These are the chronicles of two Shetland Sheepdogs and their adventures in rally-o, obedience, flyball, agility, tracking and therapy dog work.
Also including information on raw feeding, canine epilepsy, positive training, and lots and lots of Sheltie hair!

Sunday, May 24, 2009

Sheltie Herding

Yesterday I took Romeo out herding again. We were invited out by a fellow Sheltie owner, and I was eager for the opportunity to see a more practiced Sheltie (and handler) do their stuff.

Jill and Pilgrim are a great pair, and Pilgrim's enthusiasm is infectious! It was great to watch them work, and even though Jill insisted that Pilgrim was sloppy, I was impressed. I see now, comparing how Pilgrim works compared to where Romeo is, exactly what I need to work on. And lucky for me, I think I can do some of that without sheep. Hopefully I will get around to it before our next adventure out to Dog Tale Ranch.

Here are a couple of pictures of the charming Pilgrim at work ...

As always, Arlette (owner of Dog Tale Ranch) was a joy to work with. Her passion for herding, sheep, sheep dogs and ranching is apparent in everything she does. And she has unending patience to deal with clueless people like me!

Romeo had a blast, of course. He hasn't quite figured out the finer points yet, but he sure understands that he can make those sheep move (and if he makes them move all in different directions then he gets to tear about after them to bring them back together again ... sigh). We worked on setting him up so that the sheep were between him and me, so that he can move up to bring the sheep to me. The tricky bit is that Romeo is so keenly focused on me, that while he is thrilled about the sheep, he still has a tendency to swing around towards me instead of towards the sheep. I'm considering velco and tennis balls on the sheep's backs.

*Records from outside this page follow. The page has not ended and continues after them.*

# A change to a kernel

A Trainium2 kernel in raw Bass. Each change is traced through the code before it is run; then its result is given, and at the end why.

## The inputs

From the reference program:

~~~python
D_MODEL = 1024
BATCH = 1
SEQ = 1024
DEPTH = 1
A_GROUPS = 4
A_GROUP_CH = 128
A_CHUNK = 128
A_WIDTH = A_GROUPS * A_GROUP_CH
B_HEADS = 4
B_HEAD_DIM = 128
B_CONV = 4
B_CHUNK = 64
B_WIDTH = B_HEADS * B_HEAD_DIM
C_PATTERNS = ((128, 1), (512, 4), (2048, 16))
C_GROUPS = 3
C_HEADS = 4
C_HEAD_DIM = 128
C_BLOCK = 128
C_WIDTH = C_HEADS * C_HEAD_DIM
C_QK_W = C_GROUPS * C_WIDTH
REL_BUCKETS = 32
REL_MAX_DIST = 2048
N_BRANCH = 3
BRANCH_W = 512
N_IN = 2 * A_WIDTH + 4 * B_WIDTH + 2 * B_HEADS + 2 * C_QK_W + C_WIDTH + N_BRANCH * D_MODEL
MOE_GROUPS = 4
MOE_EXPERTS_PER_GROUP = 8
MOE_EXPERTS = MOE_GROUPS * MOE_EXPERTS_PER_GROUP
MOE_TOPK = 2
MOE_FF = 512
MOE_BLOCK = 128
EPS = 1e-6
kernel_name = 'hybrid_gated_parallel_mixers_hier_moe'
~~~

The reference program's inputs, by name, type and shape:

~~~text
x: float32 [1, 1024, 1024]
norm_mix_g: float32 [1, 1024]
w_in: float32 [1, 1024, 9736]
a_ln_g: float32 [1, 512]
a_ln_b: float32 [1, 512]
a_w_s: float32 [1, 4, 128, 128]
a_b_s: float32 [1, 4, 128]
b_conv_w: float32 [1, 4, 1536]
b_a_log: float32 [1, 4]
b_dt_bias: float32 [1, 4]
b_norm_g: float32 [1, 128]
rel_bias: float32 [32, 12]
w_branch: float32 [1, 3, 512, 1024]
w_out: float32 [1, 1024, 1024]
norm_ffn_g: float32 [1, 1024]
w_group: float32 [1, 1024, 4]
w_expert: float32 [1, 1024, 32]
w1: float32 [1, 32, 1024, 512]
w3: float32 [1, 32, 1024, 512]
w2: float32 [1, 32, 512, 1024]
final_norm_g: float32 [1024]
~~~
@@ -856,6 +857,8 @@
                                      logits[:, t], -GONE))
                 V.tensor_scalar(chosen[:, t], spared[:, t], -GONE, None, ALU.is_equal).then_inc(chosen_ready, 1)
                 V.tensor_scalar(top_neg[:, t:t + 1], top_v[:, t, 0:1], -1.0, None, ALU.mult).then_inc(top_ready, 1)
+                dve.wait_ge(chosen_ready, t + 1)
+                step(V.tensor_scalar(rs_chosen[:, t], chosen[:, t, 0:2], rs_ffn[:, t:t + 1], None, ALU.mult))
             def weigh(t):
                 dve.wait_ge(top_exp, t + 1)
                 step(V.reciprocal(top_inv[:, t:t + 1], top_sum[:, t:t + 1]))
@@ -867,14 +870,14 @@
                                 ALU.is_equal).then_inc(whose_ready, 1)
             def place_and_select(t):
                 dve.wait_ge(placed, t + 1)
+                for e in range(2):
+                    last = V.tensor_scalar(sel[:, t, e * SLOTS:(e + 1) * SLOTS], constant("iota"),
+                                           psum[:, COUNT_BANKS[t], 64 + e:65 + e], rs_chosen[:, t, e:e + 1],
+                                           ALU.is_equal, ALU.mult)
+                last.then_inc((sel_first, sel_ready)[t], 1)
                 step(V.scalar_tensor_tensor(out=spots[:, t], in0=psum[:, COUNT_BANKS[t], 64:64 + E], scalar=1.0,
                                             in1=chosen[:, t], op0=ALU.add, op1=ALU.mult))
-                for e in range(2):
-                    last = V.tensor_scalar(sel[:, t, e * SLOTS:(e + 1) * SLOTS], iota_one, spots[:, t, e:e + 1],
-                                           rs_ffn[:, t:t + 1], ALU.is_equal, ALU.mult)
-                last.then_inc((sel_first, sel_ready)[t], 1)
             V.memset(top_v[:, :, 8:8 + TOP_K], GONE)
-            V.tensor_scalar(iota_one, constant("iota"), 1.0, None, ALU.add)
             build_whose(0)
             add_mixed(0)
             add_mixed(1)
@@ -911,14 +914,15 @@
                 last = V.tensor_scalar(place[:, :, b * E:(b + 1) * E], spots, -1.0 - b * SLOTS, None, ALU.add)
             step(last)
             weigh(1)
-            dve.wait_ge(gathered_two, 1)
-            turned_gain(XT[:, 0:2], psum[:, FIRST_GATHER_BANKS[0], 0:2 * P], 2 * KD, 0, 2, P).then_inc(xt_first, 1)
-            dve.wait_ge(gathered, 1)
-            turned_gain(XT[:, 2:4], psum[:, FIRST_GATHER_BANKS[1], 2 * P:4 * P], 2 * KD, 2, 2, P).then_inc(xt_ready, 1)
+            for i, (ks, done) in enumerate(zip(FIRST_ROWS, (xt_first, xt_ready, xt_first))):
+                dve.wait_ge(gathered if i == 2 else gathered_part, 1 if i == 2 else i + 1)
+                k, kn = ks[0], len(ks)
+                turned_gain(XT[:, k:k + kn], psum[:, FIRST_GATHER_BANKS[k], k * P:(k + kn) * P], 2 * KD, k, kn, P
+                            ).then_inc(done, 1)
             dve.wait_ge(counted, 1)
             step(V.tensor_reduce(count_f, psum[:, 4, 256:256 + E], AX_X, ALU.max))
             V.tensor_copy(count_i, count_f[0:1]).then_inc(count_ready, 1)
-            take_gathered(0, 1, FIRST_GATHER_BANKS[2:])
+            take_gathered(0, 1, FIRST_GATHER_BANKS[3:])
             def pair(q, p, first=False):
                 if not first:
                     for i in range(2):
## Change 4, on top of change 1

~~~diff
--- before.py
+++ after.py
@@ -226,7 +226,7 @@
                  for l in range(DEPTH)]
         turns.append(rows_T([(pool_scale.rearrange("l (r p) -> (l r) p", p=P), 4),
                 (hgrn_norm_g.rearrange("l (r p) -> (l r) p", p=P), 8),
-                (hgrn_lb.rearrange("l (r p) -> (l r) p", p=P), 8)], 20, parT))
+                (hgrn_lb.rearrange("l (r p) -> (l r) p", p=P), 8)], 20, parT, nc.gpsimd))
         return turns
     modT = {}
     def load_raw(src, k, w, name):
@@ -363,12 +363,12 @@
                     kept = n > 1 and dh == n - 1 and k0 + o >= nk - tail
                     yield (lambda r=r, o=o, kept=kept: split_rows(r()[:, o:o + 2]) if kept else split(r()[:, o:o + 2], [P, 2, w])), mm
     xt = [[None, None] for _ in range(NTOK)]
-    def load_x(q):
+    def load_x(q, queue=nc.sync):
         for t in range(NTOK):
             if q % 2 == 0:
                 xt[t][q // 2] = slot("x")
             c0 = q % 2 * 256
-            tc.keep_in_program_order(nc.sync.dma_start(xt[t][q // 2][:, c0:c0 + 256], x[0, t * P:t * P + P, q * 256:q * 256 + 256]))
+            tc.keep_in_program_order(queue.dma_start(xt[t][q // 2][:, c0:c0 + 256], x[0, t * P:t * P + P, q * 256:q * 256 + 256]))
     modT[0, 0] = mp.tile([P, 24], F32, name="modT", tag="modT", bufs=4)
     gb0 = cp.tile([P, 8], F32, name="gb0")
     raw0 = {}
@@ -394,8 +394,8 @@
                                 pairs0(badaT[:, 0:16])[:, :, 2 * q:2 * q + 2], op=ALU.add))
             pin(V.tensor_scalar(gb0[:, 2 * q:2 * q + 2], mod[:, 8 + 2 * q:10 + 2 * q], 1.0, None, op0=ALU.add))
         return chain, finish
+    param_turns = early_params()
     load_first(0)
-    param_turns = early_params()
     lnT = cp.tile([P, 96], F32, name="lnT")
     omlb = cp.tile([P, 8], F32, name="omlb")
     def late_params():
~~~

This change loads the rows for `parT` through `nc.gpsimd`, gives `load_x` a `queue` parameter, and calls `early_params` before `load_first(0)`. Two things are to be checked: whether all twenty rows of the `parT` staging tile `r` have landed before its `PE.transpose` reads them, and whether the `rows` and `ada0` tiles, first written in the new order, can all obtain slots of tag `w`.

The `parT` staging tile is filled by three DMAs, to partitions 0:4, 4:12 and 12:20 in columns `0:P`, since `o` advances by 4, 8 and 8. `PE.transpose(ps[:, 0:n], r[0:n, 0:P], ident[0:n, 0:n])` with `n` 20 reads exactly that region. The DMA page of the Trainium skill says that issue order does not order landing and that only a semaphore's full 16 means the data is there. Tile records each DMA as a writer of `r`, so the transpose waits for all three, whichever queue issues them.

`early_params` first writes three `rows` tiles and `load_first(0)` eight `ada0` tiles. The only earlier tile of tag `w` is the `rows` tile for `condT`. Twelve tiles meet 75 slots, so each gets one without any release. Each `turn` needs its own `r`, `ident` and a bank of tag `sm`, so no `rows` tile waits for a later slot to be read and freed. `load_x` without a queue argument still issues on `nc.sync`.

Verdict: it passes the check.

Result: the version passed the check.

We worked a little bit on driving the sheep, and he really liked that. It allows him to be closer to me, relatively, yet still working the sheep. When he is pushing them away from me, he gets to be between me and the sheep, so all of his focus is on the sheep and he was more responsive to my cues to speed up or slow down.

Arlette is playing host to John Carter for a couple of months this summer. John is a very experienced shepherd, trainer, and judge. And, of course, he was out to watch me flounder around with Romeo. It's a little nerve wracking knowing that I am probably doing everything wrong and the many other experienced people watching are likely rolling their eyes and groaning under their breath. At least, that is what I imagined, though it is probably a vast exaggeration.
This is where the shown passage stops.